Around one million needlestick injuries occur every year among care workers across Europe. Medical journalist Lorena Tonareli takes a look at how healthcare settings can reduce the risks and ensure a safe workplace for staff.
Despite sharp injuries being a significant occupational hazard, healthcare workers still miss out on potentially life-saving training and other interventions, as providers fail to comply with current regulations.
The UK government agency Health and Safety Executive (HSE) published the results of inspections carried out in 2015-16 within 40 NHS organisations across England, Scotland and Wales. They reveal that a massive 83 per cent were not complying with sharps regulations.

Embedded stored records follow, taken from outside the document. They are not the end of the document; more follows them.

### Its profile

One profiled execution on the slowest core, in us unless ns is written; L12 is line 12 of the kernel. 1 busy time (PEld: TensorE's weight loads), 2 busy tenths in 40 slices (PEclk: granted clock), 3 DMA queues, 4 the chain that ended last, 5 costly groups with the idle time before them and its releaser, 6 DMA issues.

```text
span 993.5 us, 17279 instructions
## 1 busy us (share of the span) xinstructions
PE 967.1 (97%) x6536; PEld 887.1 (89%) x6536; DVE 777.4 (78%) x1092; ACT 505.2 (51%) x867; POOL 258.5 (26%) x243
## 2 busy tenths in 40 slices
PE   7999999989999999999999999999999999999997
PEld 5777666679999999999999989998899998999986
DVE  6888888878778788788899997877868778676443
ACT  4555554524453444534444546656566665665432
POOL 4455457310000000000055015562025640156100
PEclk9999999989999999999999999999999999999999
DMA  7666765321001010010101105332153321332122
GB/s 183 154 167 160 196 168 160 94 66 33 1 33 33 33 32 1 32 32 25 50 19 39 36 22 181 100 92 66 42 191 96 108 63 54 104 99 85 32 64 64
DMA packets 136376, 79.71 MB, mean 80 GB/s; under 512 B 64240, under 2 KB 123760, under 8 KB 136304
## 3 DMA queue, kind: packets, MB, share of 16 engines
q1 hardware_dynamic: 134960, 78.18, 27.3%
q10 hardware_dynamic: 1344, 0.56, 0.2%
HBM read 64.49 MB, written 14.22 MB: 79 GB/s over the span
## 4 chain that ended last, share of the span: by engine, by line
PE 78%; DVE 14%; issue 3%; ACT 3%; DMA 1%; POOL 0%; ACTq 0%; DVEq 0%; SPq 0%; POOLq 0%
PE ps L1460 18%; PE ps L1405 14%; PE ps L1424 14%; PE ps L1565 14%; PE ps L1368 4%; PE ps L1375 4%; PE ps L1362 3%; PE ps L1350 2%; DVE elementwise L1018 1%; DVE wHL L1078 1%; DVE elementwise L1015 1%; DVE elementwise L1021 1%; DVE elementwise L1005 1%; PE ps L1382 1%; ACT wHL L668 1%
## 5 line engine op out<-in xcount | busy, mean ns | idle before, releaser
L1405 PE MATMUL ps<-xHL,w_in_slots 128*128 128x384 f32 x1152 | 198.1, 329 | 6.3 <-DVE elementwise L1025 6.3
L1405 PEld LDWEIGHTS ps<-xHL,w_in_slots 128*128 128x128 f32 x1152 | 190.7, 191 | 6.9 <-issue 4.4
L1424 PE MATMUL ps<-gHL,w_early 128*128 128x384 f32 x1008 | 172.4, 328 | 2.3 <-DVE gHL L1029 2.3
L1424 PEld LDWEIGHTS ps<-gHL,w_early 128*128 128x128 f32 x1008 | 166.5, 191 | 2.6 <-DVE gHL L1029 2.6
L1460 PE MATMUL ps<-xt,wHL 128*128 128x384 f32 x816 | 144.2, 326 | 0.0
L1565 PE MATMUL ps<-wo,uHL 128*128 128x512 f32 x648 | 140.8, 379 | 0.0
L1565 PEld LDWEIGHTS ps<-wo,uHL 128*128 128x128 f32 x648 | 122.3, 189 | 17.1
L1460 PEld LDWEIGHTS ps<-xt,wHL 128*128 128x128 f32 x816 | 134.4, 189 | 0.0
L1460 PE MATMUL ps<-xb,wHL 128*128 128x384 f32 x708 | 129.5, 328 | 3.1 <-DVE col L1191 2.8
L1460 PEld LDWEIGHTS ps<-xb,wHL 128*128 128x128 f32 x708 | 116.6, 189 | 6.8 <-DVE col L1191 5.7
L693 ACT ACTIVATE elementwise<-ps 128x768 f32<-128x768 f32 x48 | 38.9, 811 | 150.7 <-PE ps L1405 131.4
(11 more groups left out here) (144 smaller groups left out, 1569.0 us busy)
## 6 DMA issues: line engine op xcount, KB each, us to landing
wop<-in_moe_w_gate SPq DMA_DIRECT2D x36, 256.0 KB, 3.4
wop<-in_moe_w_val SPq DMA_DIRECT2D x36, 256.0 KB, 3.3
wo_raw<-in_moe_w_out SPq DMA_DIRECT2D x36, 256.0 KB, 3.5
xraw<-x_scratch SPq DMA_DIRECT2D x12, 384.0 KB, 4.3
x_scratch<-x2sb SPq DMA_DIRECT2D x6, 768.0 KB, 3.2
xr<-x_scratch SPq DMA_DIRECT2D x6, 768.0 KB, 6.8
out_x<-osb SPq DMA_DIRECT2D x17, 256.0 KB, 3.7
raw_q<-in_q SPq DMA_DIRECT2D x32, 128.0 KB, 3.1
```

Failure to provide staff with adequate safety information and training was the second most common type of breach, after unsafe use and disposal of medical sharps.
Why does it matter?
Injuries from needle sticks or other sharps are a significant occupational hazard to healthcare workers, especially nurses and assistants, who provide the majority of hands-on care.
The current number of these injuries is unknown, largely because of widespread under-reporting – only about a third of healthcare workers disclose incidents when they happen, according to research. But the latest available figures, from 2010, indicate that one million needlestick injuries occur annually among care workers across Europe.

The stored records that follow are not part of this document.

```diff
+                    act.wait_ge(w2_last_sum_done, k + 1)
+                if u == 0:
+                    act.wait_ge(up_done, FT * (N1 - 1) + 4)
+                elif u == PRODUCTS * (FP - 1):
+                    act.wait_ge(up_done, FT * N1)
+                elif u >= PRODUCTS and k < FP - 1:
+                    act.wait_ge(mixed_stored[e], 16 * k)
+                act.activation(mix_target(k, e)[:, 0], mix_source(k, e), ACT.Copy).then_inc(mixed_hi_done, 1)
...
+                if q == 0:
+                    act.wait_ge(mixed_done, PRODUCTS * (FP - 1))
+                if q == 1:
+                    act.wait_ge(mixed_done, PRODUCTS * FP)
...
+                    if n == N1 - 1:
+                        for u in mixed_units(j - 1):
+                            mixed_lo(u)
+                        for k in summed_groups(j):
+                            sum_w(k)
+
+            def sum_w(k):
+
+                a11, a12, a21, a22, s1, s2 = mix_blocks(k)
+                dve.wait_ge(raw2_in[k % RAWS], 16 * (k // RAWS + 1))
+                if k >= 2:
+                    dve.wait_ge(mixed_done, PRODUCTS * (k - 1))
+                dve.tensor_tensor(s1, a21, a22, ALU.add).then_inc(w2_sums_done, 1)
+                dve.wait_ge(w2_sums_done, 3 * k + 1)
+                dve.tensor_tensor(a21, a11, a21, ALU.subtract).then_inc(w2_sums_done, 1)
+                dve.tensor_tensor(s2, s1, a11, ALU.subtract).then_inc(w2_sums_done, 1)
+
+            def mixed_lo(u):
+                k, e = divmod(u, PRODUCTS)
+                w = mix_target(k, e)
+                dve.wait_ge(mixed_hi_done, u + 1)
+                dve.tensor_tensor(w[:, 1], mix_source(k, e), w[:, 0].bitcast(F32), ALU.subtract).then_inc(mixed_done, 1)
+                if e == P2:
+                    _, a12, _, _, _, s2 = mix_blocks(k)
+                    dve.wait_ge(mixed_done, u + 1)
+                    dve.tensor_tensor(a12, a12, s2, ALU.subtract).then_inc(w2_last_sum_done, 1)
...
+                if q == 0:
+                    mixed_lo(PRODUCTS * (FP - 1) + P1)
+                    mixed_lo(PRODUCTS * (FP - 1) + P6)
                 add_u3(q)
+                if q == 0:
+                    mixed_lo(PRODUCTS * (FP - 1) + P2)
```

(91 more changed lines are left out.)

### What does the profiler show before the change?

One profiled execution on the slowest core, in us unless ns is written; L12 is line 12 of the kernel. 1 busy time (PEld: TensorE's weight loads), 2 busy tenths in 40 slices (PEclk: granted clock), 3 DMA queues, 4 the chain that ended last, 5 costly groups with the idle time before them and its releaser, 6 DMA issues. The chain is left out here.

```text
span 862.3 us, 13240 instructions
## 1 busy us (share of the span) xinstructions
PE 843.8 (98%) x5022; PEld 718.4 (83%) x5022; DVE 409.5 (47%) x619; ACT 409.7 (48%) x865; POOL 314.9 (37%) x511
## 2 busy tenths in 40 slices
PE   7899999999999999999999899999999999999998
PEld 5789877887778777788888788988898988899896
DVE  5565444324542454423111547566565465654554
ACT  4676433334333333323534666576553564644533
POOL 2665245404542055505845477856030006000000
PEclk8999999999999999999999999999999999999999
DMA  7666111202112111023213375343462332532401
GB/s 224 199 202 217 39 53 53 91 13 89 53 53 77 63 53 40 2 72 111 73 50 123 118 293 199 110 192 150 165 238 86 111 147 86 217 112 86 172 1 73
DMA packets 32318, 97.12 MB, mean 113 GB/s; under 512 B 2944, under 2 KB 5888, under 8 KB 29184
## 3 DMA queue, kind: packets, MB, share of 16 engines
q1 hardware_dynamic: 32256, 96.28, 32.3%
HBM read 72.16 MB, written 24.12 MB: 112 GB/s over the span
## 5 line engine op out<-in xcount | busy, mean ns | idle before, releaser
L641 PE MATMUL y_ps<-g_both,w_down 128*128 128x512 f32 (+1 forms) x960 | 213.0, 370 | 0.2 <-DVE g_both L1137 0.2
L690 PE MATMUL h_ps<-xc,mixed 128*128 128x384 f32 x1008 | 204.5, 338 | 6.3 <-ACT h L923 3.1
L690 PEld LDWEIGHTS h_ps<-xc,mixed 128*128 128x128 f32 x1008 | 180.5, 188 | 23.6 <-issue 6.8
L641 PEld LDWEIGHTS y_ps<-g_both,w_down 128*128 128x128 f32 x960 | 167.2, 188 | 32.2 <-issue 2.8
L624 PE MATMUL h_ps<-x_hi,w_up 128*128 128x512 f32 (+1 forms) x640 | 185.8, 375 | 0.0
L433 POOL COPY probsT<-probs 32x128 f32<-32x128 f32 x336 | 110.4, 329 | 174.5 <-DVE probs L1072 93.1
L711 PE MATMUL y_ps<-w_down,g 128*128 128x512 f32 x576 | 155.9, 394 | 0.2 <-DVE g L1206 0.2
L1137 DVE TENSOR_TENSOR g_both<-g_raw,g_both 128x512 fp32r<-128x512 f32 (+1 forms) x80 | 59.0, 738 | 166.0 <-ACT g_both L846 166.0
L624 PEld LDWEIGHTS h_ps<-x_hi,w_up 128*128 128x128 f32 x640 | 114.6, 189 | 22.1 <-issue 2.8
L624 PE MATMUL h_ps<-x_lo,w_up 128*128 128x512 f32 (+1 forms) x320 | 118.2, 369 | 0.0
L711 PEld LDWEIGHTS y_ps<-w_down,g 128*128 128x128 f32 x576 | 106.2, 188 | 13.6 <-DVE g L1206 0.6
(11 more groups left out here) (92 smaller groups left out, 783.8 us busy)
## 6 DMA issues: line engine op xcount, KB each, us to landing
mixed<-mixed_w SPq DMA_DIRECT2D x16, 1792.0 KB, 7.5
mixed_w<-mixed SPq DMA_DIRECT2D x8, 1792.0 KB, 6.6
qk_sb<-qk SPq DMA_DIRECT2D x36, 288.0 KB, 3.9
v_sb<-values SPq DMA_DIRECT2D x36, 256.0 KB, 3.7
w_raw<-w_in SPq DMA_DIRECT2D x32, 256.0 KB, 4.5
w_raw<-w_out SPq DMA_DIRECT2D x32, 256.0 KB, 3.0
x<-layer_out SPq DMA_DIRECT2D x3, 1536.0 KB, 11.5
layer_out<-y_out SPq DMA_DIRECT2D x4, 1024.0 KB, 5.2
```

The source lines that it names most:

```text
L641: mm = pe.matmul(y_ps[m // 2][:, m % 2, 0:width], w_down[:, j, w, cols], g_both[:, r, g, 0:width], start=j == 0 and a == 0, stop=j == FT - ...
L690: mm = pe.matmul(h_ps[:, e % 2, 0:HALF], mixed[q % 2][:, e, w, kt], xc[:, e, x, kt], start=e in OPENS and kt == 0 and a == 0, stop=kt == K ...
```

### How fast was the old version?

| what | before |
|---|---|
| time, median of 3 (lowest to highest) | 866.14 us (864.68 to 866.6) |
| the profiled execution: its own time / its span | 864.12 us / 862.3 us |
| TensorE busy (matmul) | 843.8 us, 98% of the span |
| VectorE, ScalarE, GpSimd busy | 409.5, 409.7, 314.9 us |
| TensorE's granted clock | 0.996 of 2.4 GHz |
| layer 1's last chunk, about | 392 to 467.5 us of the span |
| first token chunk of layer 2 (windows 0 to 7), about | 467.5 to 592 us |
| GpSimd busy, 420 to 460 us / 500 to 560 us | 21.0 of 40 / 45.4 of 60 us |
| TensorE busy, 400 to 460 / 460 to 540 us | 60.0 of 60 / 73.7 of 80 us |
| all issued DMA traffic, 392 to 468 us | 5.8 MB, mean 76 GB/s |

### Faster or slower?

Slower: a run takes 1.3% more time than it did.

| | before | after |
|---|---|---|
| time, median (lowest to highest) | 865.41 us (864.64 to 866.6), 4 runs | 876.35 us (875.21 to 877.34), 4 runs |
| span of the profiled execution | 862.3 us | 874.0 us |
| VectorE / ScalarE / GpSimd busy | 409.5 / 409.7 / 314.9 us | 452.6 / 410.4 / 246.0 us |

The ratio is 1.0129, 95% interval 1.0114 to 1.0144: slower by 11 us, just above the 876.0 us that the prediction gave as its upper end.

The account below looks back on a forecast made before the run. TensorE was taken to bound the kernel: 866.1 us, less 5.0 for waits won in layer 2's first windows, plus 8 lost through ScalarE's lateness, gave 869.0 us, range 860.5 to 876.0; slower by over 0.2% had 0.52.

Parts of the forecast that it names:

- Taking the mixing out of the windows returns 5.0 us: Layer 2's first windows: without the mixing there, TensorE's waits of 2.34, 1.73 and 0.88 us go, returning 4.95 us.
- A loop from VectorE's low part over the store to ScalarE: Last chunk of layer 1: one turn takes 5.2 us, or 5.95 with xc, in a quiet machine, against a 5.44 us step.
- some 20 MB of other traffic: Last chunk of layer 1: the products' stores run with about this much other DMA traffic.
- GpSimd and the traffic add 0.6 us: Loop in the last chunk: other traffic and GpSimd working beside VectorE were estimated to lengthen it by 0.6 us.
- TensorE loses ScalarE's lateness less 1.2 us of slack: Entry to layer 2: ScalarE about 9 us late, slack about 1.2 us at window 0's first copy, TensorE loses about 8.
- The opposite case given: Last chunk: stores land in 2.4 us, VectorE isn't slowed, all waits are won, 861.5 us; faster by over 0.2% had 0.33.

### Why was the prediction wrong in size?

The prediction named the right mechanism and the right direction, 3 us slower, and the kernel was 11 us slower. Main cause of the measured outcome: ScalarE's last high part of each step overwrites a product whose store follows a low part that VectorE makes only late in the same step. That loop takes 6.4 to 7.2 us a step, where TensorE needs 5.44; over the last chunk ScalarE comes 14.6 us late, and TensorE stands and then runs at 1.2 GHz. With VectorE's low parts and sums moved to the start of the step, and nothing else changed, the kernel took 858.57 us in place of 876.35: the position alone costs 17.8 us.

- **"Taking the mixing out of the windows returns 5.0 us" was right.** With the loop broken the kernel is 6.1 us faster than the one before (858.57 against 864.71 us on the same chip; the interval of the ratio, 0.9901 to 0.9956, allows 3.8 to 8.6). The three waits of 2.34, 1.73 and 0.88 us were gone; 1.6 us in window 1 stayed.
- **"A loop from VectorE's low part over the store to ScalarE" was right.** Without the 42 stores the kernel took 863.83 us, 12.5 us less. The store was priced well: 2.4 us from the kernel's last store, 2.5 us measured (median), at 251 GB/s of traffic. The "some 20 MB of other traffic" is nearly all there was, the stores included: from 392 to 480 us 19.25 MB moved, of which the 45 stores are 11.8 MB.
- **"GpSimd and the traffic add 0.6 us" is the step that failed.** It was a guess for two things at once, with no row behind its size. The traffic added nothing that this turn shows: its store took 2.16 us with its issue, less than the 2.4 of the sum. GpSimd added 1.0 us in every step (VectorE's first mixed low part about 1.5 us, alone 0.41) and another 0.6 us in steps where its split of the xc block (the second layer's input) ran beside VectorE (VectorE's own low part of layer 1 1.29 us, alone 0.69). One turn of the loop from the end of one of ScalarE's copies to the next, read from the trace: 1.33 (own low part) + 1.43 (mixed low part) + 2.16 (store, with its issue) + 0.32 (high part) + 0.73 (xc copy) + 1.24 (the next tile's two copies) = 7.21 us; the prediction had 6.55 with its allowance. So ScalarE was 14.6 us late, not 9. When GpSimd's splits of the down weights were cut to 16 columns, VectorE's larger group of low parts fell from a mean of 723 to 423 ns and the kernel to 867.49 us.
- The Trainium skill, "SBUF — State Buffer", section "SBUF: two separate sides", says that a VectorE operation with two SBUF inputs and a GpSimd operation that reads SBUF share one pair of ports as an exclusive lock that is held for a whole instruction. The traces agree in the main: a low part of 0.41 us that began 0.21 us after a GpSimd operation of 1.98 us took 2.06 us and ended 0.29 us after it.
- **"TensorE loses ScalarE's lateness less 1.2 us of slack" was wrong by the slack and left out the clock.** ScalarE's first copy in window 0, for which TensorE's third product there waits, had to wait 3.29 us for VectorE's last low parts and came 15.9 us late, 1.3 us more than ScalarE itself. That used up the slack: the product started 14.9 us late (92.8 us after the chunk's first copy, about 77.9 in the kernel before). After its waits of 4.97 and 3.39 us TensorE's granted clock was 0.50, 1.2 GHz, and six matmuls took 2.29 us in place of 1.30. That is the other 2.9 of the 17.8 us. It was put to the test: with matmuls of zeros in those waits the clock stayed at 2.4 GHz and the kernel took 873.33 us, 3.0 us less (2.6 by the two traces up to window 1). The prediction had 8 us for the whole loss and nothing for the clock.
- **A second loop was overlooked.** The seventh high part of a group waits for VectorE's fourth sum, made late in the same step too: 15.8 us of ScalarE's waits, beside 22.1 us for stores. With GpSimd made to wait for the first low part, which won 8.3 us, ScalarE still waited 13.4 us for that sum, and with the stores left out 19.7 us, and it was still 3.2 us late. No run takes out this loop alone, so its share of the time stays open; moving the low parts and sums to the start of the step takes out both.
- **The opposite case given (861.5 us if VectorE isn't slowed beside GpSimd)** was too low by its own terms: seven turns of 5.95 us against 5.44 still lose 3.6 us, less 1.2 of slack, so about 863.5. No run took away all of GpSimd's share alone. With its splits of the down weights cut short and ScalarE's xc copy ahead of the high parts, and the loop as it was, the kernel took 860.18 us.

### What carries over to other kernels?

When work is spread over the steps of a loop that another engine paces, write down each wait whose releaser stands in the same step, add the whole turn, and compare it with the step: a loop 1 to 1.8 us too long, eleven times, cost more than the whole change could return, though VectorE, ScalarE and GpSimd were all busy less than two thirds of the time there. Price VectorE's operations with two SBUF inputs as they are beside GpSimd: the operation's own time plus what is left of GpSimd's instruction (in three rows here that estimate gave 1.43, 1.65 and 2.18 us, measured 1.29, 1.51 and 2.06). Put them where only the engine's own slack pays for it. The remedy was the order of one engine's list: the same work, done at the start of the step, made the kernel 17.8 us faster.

In healthcare environments, a major concern associated with sharp-related injuries is the possibility of exposure to blood-borne infectious agents, such as viruses, which can lead to the development of potentially fatal illnesses.
A serious, widespread problem
According to the Eye of the needle 2014 report by Public Health England, in the UK, between 2004 and 2013 sharp injuries accounted for over 70 per cent of all cases of exposure to blood or other body fluids. What’s more, 1,478 healthcare workers were exposed to HIV and 2,566 to hepatitis C, because of a sharp injury.

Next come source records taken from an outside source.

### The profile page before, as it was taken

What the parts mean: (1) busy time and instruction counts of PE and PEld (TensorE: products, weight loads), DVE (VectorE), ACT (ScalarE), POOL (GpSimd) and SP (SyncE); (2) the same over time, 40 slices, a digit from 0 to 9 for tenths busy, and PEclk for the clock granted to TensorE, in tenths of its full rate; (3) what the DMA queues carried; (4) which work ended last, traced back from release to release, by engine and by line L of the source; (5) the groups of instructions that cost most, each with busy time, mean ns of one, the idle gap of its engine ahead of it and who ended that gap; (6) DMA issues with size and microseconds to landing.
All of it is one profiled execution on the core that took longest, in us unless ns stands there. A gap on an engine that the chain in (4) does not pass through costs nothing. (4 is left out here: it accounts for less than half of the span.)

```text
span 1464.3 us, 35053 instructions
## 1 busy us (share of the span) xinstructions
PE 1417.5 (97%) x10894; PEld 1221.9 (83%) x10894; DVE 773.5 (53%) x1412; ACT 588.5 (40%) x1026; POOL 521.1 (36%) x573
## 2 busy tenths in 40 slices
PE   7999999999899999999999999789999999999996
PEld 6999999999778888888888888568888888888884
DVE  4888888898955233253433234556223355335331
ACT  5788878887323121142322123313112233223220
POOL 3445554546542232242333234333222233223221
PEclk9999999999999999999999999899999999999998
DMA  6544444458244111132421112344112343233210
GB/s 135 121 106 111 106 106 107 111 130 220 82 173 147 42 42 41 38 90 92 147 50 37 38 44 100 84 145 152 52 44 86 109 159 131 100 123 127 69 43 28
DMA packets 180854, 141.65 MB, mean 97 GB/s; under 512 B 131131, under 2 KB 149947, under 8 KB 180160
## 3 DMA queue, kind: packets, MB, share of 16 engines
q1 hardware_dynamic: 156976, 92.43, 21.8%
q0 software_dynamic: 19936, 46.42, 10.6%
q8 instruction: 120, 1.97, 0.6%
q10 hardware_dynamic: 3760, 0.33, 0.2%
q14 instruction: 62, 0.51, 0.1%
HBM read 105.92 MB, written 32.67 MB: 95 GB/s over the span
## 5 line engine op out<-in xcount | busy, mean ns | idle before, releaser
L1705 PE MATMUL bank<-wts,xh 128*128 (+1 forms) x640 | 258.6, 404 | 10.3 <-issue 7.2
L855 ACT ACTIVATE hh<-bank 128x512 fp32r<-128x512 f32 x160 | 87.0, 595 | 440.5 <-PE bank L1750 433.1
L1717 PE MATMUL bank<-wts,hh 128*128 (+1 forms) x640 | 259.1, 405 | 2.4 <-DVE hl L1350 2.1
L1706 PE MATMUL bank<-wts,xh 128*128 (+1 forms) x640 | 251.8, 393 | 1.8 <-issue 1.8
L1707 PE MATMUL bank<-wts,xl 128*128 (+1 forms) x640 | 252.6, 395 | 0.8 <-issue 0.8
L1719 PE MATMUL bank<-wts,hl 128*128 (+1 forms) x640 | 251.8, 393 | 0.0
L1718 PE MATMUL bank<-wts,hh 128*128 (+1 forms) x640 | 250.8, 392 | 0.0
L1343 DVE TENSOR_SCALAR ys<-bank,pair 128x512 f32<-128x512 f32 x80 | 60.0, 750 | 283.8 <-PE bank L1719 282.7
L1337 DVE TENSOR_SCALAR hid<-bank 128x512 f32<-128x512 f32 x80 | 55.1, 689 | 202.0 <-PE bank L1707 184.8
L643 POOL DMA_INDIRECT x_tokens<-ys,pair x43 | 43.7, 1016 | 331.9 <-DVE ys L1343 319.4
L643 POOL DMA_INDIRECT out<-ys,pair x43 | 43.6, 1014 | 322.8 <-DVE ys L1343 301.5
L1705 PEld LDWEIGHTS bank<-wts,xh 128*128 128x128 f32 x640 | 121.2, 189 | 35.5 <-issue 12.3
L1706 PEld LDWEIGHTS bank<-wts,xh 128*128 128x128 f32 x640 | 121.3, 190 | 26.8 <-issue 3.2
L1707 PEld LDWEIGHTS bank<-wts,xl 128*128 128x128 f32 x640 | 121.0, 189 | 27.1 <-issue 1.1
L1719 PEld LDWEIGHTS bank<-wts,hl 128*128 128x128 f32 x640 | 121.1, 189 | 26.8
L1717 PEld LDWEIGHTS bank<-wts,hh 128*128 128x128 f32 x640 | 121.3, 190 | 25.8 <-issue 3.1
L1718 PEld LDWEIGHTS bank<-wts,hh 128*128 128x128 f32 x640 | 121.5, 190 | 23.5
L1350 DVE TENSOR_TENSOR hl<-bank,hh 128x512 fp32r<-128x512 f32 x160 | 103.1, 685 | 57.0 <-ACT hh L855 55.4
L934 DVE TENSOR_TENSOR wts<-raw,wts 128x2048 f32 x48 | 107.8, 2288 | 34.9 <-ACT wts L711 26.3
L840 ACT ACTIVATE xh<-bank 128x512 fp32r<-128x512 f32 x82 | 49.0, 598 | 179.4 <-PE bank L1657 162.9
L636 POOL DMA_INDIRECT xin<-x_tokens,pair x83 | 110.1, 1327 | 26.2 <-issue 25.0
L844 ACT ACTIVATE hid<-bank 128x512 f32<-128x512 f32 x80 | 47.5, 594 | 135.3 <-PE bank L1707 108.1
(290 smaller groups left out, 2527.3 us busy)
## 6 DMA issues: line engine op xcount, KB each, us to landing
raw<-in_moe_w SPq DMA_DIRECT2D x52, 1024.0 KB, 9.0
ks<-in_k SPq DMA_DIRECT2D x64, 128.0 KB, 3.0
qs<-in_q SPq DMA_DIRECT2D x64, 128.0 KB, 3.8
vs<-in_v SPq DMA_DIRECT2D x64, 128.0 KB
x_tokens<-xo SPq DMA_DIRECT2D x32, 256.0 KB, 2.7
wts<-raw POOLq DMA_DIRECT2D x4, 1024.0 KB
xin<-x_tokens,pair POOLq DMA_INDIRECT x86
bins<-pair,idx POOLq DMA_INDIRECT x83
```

The consequences for staff (and their families and colleagues) can be detrimental, for this kind of exposure will inevitably cause enormous stress, anxiety and reduced quality of life.
Counting the cost
The financial impact on healthcare providers must also be considered. A 2016 review of studies conducted in the past two decades in the US, Europe, Australia and Asia concluded that managing a single sharp injury can cost 650 to 750 international US dollars (I$).
Against this backdrop, reducing the risk of sharp injuries in healthcare settings is clearly vital to ensuring a safe workplace. And, here is the good news: the majority of these injuries, and potential exposure to infectious agents, can be prevented. And there are laws in place to ensure this happens.
The Health and Safety (Sharp Instruments in Healthcare) Regulations 2013 require UK healthcare providers to implement relevant safety procedures and to monitor incidents. Additionally, employers need to provide their staff with the necessary education and training.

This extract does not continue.